En mi casa, en una época, ya no, se planchaban hasta los pijamas. Si, en mi casa se usa pijama. Creo que si algún día hago un pijama party puedo prestarle un pijama a cada uno de mis invitados. En este sentido, digo, hablando de usar pijamas, yo soy la rebelde de la casa. Tengo cerca de 10 de verano y unos 4 de invierno. A eso le sumamos unas 6 o 7 remeras de tamaño extraordinario que mi madre quisiera tirar, pero después de la semana que pasamos la vez que me tiró las Topper blancas no creo que lo haga, y unas 3 musculosas viejas. Todo esto da un total de 41 prendas (entre pantalones y remeras) de todos los colores, estampados, texturas, formas y tamaños que te puedas imaginar. 41 prendas que alterno entre sí, haciendo que el conjunto del pijama muera cada noche. Todas las noches.
El día que casi incendio mi casa, estaba en la cocina. Había desplegado la tabla de planchar y estaba dispuesta a dejar mis prendas tan lisas como las deja mi mamá. Enchufé la plancha, y me dispuse a elegir qué planchar. Y planché. Y la primer remera me quedó bastante bien. No era la primera vez que planchaba, por lo que la situación no tenía ni estaba dejando en mi, ningún sentimiento de grosisitud. Planché dos, tres, cuatro. Empezaba a impregnarse en el aire un olorcito a quemado que no provenía de mi ropa. Miré la olla que hacía burbujas con el calor de la hornalla. Tampoco venía de ahí el olor. Supongo que mi mente me llevó a pensar a que venía de afuera y seguí planchando. Seguí. Seguí y el olor ya no parecía de afuera. Recuerdo a mi madre entrando corriendo a la cocina, sorprendida por el olor que rondaba en el aire, que había ido invadiendo de a poco todos los ambientes de la casa. Recuerdo el grito que me pegó. Yo le dije que eso no se hacía, que casi me hacía tirar la plancha, la tabla, la ropa, la olla. Todo. Sí, yo había decidido planchar al lado del horno. Del horno y la hornalla. “Era el enchufe que estaba libre” me justifiqué en ese momento. (Además ella también planchaba en ese lugar, a veces).
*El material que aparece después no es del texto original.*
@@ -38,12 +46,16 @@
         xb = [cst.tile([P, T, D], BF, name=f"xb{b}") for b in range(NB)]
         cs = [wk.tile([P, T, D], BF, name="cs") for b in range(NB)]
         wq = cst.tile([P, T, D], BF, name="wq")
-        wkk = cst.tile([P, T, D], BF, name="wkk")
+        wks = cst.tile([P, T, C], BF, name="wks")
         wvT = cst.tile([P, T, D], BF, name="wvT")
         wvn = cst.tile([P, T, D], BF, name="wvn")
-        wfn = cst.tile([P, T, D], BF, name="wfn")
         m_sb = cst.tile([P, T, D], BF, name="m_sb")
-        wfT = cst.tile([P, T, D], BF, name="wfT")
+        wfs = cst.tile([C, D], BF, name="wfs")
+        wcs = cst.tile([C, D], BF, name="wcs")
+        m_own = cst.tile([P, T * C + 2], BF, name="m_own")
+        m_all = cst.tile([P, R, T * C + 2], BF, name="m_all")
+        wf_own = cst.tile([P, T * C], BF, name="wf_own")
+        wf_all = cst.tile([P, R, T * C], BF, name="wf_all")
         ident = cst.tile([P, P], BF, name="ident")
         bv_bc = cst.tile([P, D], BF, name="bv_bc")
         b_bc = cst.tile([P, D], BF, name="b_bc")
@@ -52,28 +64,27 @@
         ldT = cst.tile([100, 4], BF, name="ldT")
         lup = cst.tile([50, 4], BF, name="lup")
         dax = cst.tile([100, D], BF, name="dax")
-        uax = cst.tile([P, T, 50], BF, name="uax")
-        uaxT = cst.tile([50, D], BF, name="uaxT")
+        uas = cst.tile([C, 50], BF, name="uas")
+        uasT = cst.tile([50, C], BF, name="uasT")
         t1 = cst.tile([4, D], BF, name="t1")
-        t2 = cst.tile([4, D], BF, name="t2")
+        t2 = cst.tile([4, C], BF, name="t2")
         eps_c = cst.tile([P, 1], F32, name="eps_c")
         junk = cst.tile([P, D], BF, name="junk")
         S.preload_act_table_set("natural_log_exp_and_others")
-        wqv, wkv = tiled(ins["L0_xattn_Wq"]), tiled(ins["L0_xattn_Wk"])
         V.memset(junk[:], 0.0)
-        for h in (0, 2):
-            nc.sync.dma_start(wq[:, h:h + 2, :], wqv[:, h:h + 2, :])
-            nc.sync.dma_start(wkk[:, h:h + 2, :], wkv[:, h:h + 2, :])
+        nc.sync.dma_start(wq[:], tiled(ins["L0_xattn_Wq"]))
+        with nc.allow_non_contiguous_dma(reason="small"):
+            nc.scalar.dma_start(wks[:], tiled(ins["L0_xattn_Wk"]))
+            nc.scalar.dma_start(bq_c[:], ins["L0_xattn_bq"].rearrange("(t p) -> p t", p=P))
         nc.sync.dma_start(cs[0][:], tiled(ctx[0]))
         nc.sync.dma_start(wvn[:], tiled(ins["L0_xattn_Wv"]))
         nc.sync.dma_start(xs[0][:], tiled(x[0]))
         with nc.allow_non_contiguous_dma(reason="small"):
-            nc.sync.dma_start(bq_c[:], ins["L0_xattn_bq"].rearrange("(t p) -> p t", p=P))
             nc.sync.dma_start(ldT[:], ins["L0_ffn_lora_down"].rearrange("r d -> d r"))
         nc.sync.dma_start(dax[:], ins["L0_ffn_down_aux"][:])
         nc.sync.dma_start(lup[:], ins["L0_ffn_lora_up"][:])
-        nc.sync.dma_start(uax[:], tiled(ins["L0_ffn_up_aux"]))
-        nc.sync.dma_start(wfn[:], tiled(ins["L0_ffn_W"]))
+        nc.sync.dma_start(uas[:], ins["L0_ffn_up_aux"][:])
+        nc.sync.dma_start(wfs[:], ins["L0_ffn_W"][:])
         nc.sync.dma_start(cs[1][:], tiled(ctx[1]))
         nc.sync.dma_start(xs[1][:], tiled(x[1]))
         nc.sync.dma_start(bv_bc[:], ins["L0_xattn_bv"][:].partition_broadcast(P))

La diferencia era que no lo hacía con la hornalla prendida y con el cable de la plancha por encima del pequeño fogón azul naranja que hacía burbujear la olla.
El cable blanco de mi plancha estaba marrón carbón, en una maniobra inspirada por el grito de mi madre desenchufé la plancha. Casi. Casi que el fuego llega al cable interno y de ahí en adelante hubiéramos visto la magia de fuegos artificiales en la cocina. Casi.
Casi que no recuerdo cuántas veces más planché en mi vida. Pero de esto, me doy cuenta hoy, que decidí contarles que una vez casi incendió mi casa. Y hoy, en mi casa ya nadie plancha los pijamas, pero yo no plancho nada. Uso la ropa así, tal cual me la devuelve el tender. Mi mamá también dice que no puedo salir así a la calle… Pero los padres dicen tantas cosas, que a veces queman.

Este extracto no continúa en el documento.